Adjoint operators, gauge invariant perturbations, and covariant symplectic structure for black holes in string theory

TL;DR

This paper derives comprehensive gauge-invariant perturbation expressions for static charged black holes in string theory, applicable to extremal and nonextremal cases, and establishes a covariant symplectic structure using adjoint operators.

Contribution

It introduces a novel method using Wald's adjoint operators to obtain gauge-invariant perturbations and covariant symplectic structures for black holes in string theory.

Findings

Derived complete perturbation expressions valid below Planck scale

Established a local continuity law for field perturbations

Identified conserved quantities and symplectic structure in phase space

Abstract

Expressions for the general and complete perturbations in terms of Debye potentials of static charged black holes in string theory, valid for curvature below the Planck scale, are derived starting from a decoupled set of equations and using Wald's method of adjoint operators. Our results cover both extremal and nonextremal black holes and are valid for arbitrary values of the dilaton coupling parameter.

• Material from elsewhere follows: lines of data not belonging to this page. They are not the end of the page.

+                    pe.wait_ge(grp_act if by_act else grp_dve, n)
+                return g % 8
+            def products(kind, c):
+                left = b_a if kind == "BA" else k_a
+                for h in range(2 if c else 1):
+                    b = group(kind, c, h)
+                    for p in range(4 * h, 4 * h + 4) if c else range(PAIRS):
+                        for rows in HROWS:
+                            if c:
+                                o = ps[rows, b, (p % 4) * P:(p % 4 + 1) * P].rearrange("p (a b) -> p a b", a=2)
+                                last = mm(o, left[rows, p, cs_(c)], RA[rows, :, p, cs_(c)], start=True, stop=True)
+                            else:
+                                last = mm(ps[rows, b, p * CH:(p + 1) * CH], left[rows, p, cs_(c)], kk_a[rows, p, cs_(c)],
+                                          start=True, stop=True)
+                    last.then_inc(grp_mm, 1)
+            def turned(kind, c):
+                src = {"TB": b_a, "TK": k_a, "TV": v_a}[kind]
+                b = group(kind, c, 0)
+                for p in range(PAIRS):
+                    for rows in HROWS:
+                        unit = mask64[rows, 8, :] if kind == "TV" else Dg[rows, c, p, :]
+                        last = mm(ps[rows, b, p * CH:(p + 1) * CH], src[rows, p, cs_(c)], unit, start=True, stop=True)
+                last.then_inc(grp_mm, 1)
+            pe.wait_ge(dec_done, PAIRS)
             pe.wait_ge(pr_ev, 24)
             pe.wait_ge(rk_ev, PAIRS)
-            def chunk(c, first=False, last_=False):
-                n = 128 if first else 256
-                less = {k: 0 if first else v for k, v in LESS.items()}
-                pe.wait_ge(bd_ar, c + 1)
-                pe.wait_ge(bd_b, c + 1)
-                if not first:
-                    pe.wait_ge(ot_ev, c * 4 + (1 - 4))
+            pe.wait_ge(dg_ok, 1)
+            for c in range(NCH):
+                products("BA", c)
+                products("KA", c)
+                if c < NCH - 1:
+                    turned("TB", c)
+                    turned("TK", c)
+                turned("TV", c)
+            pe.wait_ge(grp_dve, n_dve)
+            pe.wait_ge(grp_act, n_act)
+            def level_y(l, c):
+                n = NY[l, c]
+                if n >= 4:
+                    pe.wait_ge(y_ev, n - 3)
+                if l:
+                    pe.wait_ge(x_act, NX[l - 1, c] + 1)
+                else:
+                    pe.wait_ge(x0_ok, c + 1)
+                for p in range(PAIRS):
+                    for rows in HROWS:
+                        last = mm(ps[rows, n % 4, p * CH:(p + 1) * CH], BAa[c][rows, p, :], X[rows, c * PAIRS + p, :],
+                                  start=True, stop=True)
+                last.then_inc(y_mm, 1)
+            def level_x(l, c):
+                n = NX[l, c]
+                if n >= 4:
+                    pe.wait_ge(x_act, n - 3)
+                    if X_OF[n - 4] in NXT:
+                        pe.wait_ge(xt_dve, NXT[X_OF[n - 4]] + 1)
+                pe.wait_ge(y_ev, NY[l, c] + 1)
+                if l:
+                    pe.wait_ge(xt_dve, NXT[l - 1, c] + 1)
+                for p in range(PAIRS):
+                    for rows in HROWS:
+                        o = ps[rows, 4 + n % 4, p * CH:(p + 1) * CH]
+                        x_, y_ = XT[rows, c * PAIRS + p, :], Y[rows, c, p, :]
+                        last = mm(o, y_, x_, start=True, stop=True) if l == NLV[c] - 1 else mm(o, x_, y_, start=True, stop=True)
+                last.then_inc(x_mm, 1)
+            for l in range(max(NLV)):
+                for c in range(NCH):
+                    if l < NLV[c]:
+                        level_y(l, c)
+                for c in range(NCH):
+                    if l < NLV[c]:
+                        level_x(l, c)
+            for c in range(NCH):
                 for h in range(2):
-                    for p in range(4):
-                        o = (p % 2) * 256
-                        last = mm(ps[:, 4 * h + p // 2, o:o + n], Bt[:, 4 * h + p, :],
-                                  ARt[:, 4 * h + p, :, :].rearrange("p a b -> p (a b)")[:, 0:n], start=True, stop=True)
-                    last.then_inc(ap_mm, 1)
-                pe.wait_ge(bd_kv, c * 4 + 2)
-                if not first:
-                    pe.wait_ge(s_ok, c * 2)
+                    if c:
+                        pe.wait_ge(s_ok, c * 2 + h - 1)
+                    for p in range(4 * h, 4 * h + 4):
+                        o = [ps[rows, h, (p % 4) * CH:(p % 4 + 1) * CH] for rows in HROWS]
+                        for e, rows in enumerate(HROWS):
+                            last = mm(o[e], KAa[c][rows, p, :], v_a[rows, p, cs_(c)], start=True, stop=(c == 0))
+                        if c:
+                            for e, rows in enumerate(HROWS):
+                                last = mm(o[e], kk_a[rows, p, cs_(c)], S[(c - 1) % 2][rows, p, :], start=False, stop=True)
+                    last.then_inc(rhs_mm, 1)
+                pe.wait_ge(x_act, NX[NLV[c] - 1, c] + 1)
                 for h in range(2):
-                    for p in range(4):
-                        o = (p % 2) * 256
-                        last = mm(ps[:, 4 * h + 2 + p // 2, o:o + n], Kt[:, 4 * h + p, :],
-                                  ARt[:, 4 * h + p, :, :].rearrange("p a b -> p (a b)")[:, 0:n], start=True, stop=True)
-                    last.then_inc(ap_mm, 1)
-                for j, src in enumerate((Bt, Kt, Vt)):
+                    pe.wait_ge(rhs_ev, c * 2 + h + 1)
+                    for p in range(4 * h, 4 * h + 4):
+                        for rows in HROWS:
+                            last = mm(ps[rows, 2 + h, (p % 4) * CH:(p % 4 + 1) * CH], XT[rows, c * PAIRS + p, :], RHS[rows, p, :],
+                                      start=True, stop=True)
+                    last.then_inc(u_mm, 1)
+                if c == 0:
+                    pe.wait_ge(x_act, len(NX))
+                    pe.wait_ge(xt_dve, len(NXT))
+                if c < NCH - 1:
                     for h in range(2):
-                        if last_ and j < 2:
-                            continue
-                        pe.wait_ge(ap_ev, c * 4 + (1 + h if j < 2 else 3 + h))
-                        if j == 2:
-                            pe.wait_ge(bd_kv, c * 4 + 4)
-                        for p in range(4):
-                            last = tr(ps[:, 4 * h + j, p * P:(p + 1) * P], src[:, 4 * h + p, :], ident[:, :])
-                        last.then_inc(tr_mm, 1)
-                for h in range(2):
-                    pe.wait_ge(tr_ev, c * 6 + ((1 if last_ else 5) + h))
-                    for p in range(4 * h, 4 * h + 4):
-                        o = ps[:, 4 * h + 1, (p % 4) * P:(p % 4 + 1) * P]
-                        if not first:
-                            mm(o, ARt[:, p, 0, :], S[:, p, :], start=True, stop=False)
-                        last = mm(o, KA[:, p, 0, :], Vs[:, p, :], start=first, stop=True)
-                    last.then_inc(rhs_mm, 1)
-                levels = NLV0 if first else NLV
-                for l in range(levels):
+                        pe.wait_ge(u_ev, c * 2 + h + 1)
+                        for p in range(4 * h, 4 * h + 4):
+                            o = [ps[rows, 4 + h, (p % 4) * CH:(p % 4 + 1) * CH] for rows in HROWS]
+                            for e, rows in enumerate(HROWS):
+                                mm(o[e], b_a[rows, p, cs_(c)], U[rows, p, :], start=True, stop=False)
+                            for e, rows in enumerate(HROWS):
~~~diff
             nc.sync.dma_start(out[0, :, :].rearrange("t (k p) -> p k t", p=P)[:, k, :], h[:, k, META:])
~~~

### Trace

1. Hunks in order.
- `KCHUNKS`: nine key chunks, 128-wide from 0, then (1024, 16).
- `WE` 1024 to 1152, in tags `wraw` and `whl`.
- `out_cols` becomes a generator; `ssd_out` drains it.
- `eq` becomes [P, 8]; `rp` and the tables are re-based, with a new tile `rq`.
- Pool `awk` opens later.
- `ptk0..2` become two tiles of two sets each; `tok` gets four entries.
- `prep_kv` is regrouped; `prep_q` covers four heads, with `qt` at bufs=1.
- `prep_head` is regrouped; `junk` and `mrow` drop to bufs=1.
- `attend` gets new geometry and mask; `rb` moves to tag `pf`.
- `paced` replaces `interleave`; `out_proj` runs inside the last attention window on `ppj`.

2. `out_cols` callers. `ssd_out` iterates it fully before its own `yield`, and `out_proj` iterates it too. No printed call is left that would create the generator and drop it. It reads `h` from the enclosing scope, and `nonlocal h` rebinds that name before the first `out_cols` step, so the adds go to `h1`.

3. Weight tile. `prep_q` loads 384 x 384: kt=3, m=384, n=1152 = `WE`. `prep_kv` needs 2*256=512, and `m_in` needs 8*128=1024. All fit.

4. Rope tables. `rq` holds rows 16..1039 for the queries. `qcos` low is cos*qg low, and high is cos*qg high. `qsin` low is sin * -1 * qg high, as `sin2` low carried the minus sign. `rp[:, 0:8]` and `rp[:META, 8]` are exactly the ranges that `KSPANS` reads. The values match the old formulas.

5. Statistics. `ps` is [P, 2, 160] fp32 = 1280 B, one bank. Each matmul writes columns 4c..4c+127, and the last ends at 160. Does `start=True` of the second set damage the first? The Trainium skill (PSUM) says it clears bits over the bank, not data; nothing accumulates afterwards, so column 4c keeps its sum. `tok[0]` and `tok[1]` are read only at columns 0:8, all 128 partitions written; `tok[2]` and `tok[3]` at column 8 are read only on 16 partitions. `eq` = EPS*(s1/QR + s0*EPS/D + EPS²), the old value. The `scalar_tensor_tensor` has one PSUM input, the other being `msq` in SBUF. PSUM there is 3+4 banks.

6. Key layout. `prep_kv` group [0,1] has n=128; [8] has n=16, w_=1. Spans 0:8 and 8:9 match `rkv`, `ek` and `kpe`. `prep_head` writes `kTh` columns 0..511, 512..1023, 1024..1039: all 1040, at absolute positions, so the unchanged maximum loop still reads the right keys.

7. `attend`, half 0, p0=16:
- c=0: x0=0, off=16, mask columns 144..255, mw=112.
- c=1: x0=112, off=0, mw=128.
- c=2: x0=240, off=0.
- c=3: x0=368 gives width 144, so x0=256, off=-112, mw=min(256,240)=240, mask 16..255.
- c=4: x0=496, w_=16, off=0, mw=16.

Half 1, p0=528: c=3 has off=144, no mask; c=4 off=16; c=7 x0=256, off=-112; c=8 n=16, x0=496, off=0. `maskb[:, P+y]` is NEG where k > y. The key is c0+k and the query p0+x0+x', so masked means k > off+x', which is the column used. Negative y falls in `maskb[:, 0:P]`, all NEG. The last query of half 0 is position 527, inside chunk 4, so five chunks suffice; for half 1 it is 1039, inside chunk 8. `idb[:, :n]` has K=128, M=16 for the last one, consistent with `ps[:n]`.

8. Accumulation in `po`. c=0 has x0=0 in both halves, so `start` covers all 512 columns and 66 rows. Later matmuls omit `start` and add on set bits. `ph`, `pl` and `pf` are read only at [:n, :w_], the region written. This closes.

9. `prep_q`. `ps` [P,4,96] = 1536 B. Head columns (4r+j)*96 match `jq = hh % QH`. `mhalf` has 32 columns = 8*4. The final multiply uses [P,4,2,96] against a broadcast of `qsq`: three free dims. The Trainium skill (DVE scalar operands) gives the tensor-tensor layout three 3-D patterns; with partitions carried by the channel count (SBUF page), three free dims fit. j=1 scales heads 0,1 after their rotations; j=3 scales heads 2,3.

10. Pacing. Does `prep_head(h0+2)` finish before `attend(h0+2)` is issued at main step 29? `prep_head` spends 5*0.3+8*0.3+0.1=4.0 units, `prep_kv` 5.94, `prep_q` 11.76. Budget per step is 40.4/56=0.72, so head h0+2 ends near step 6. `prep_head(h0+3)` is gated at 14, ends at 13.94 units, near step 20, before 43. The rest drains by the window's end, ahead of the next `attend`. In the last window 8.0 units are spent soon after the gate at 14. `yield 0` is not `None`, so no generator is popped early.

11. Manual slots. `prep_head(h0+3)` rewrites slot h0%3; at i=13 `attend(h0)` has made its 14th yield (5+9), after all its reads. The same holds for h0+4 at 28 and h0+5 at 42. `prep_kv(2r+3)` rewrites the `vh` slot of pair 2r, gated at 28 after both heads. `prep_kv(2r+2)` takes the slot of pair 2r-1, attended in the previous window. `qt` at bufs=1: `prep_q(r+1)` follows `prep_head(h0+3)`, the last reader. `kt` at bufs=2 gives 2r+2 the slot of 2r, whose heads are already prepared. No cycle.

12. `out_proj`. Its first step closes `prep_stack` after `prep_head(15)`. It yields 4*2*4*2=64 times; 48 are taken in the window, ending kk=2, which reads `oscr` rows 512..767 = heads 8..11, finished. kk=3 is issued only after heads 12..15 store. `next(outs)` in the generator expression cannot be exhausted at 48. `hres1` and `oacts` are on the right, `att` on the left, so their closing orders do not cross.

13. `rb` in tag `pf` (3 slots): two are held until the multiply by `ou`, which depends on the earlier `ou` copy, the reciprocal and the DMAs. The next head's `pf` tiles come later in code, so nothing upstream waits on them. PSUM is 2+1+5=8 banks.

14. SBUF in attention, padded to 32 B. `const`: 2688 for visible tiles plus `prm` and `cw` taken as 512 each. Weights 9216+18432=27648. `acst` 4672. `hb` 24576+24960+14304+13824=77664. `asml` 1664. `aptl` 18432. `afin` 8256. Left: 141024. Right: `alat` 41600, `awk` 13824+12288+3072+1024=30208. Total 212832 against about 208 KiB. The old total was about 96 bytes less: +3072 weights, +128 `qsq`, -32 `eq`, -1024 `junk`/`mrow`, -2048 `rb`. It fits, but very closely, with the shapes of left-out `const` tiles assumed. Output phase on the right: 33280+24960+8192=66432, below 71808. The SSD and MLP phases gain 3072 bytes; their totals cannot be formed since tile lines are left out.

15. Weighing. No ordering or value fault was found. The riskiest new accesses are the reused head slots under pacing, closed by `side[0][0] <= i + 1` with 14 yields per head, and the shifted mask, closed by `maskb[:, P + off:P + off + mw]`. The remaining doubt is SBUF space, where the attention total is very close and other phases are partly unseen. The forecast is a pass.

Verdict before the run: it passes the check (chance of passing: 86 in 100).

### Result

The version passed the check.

The decoupled set is obtained using the Newman-Penrose formulation of the Einstein-Maxwell-dilaton theory and involves naturally field quantities invariant under both ordinary gauge transformations of the electromagnetic potential perturbations and infinitesimal rotations of the perturbed tetrad. Furthermore, using the recent pointed out relationship between adjoint operators and conserved currents, a local continuity law for the field perturbations in terms of the potentials is also obtained. It is shown that such continuity equation implies the existence of conserved quantities and of a covariant symplectic structure on the phase space. Future extensions of the present results are discussed.